Fd will be stored in the event extension of the output file as value
of a new header keyword DEADC. In addition, the standard deviation
of Fd and the dead-time corrected observation time will be
calculated (keyword names STDDEADC and LIVETIME/
EXPOSURE). The latter quantity is needed to allow the
true X-ray source strength and variance to be determined.
DETECTOR TO SKY COORDINATE MAPPING
In this stage the program calculates for each event the pixel position
within a two-dimensional sky image and saves this information
in the X and Y table columns of the event extension.

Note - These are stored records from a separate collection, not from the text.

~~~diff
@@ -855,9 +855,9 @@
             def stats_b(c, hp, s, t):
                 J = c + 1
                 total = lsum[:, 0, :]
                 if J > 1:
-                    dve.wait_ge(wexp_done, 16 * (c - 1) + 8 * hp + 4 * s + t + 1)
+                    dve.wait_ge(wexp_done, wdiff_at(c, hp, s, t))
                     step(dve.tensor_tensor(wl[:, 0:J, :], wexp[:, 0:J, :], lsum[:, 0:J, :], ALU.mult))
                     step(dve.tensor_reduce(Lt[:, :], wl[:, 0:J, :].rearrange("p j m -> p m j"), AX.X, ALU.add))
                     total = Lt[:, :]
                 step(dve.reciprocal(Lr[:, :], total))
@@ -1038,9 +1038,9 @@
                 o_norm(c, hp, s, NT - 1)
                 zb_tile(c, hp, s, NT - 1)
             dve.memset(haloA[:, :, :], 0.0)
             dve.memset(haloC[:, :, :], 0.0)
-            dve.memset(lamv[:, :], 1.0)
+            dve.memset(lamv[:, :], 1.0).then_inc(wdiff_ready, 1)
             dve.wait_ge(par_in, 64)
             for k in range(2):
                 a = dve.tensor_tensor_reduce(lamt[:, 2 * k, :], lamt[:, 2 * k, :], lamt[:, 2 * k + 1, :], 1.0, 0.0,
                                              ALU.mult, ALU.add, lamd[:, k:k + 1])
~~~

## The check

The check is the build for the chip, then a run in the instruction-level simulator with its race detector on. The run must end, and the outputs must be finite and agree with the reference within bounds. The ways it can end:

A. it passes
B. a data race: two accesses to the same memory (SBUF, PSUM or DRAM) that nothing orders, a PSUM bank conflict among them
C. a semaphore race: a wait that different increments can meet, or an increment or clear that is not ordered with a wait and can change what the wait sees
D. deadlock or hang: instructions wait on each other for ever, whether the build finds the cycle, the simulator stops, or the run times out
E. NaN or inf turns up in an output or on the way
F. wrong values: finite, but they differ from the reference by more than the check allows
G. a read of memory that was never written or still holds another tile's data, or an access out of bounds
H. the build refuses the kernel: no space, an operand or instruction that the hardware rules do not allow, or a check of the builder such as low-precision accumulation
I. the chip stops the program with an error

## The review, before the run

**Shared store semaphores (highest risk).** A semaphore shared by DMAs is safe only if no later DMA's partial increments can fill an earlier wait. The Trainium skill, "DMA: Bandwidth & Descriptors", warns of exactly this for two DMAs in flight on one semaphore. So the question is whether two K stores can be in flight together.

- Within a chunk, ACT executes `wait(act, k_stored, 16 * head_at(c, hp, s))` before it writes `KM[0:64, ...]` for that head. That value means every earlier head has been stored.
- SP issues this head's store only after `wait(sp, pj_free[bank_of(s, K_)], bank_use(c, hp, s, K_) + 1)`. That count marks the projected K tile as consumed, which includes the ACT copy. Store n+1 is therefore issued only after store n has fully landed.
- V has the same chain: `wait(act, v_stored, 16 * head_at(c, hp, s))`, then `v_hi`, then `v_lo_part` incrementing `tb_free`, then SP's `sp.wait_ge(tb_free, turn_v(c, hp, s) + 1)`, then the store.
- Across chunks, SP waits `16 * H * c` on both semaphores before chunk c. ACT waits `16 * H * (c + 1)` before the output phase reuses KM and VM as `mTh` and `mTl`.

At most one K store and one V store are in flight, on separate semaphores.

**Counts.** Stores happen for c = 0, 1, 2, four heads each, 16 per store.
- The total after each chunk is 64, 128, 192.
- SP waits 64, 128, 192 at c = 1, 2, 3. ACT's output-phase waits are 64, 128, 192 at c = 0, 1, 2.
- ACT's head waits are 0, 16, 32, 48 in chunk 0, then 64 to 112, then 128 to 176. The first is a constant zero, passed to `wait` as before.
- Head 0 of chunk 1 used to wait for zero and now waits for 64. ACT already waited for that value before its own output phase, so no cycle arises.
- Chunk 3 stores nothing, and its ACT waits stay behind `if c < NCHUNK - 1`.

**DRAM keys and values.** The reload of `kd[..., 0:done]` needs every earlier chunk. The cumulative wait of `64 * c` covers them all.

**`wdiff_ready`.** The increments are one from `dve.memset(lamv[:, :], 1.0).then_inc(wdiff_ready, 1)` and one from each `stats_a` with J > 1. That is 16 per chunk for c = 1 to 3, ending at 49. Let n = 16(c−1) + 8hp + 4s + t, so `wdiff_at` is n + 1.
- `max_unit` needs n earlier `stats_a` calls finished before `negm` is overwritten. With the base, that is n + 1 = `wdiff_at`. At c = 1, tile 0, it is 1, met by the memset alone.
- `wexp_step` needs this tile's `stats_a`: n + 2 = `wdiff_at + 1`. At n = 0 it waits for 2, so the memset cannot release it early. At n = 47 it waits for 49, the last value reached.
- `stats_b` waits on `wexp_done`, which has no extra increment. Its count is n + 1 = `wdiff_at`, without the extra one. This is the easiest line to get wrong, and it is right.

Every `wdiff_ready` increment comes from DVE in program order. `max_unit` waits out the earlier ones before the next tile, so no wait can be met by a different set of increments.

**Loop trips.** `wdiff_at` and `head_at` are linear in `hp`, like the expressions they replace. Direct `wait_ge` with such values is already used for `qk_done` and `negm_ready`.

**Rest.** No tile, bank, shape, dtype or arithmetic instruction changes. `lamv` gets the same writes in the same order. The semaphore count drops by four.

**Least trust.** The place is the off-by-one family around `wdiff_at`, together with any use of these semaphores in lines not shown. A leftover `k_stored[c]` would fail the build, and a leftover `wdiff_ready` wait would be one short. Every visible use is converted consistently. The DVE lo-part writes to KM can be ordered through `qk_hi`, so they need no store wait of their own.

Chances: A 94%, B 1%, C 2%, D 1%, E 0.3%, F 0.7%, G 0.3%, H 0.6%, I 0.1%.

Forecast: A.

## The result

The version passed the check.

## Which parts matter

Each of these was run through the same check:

In addition, standard World-Coordinate-System (WCS) header keywords (see
[1] and [5] for details) are
added to the event extension header which enables corresponding FITS readers
such as Ximage or the standard FTOOLS task xy2sky to compute
for each event the actual R.A. and Dec. value. The generated image is a
standard tangent plane projection of the sky with a X and Y pixel range
corresponding to the dimensions of the linearized detector image. Other than
in this, however, X and Y pixel values start at 1. The central pixel
of the sky image shall be the projection's fixed-point, i.e.,
the point where the tangent plane touches the celestial sphere. Via a command
line parameter skypointing) it can
be chosen among the following three alternatives:
- the current nominal pointing direction of the satellite
- the mean pointing of the satellite during the observation
- any fixed point in the sky given as a user-supplied R.A./Dec.
coordinate pair
In the first case, the celestial coordinates of the reference point are
taken as the values of the RA_OBJ and DEC_OBJ keywords
from the primary FITS header. In the second case, they are calculated
as the mean R.A. and Dec. values of the satellite's pointing axis from
the attitude data in the HK file corresponding to the current event file.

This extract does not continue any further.